- **Task to complete**: From the entries, filter out every line that lacks "block" and copy the rest.

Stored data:
BEGIN

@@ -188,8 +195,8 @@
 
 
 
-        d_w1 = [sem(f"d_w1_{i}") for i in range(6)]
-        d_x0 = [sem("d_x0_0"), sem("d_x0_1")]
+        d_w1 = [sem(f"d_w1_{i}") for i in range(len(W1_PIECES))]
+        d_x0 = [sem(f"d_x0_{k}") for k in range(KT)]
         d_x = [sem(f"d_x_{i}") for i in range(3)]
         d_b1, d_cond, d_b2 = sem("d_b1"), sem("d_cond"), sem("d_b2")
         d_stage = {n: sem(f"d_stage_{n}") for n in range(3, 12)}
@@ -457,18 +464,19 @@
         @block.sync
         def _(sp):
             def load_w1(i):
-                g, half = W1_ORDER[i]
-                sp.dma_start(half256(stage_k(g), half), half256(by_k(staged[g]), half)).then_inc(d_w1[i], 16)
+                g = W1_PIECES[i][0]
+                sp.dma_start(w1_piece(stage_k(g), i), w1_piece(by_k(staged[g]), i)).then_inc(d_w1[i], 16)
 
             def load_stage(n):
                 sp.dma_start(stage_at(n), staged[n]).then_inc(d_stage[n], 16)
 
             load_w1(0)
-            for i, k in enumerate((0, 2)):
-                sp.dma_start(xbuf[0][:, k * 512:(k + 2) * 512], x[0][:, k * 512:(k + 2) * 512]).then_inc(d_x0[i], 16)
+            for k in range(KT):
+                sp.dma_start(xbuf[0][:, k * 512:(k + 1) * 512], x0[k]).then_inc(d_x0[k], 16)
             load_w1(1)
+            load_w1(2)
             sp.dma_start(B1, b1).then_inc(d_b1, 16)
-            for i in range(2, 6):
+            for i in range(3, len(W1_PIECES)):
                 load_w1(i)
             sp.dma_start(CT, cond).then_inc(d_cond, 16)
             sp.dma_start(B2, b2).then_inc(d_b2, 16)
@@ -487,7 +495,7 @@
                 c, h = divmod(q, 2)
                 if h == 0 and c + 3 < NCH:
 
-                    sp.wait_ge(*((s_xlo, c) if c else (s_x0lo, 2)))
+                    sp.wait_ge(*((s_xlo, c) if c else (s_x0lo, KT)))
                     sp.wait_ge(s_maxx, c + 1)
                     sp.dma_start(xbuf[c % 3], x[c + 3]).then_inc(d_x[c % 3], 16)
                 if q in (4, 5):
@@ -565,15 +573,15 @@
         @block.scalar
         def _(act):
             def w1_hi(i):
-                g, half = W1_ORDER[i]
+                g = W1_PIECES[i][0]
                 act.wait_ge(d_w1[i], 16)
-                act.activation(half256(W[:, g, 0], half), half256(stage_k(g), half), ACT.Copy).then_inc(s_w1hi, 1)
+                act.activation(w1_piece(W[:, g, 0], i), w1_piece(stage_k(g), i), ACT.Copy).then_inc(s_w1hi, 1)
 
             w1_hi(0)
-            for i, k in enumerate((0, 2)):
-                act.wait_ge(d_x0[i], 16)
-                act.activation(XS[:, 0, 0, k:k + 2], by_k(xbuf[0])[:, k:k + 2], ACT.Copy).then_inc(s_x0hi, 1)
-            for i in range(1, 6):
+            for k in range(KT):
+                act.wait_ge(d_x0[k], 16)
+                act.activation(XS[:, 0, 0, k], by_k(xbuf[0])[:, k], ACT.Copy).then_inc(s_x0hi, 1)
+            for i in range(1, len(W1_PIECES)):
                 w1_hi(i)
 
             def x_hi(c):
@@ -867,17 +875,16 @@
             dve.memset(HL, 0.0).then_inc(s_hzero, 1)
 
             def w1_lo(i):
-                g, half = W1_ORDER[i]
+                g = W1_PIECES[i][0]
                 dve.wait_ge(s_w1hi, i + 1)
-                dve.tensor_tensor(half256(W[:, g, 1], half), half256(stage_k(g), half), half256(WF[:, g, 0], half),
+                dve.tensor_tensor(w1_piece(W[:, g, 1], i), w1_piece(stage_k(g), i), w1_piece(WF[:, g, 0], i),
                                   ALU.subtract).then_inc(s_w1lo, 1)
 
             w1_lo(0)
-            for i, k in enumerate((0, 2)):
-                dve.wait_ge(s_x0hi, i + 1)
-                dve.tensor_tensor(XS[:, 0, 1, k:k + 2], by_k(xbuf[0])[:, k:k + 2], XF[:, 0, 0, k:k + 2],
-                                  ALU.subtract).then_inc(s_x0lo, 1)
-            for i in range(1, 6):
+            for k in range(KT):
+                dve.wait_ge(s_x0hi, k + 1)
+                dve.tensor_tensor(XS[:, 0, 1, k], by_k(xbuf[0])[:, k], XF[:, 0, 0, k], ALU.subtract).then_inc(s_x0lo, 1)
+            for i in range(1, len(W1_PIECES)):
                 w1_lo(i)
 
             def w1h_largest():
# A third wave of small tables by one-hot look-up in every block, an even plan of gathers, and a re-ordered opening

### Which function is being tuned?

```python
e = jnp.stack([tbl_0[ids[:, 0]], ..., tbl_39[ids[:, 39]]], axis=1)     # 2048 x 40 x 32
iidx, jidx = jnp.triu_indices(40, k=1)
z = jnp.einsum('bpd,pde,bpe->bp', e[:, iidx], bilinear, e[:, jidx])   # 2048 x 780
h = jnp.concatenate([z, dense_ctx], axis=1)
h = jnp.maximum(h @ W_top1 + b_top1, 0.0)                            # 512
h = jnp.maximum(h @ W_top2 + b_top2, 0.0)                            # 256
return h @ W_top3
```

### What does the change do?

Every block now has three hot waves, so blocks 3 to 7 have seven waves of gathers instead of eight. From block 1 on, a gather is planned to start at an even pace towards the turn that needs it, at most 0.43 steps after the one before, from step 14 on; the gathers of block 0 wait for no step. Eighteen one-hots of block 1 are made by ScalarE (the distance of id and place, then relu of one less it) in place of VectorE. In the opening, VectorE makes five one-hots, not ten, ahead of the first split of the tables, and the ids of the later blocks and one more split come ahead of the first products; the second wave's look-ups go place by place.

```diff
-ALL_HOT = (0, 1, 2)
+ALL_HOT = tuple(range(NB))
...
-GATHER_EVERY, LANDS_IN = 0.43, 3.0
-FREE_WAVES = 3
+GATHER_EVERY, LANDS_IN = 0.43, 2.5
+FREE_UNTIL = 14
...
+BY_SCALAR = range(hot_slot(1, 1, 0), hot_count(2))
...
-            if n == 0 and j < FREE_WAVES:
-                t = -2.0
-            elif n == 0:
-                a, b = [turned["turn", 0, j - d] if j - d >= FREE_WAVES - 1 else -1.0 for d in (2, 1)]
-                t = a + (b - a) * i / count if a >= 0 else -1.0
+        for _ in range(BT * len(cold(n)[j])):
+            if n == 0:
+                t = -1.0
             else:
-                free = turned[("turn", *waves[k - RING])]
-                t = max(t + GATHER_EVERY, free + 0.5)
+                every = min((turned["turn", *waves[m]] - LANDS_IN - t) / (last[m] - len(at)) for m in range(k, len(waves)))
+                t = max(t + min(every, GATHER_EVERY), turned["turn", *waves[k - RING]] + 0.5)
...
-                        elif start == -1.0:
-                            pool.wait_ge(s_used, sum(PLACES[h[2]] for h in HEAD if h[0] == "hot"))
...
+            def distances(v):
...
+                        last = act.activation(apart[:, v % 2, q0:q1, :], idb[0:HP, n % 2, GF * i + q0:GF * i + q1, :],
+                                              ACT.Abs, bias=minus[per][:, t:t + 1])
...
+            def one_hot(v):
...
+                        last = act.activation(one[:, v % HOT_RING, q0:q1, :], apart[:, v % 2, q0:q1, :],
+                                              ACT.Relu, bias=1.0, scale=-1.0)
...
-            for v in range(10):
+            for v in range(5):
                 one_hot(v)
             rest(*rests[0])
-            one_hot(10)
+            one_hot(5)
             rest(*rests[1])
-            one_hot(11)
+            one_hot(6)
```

END

- **Result for this task**:
         @block.sync
         @block.scalar
# A third wave of small tables by one-hot look-up in every block, an even plan of gathers, and a re-ordered opening
Every block now has three hot waves, so blocks 3 to 7 have seven waves of gathers instead of eight. From block 1 on, a gather is planned to start at an even pace towards the turn that needs it, at most 0.43 steps after the one before, from step 14 on; the gathers of block 0 wait for no step. Eighteen one-hots of block 1 are made by ScalarE (the distance of id and place, then relu of one less it) in place of VectorE. In the opening, VectorE makes five one-hots, not ten, ahead of the first split of the tables, and the ids of the later blocks and one more split come ahead of the first products; the second wave's look-ups go place by place.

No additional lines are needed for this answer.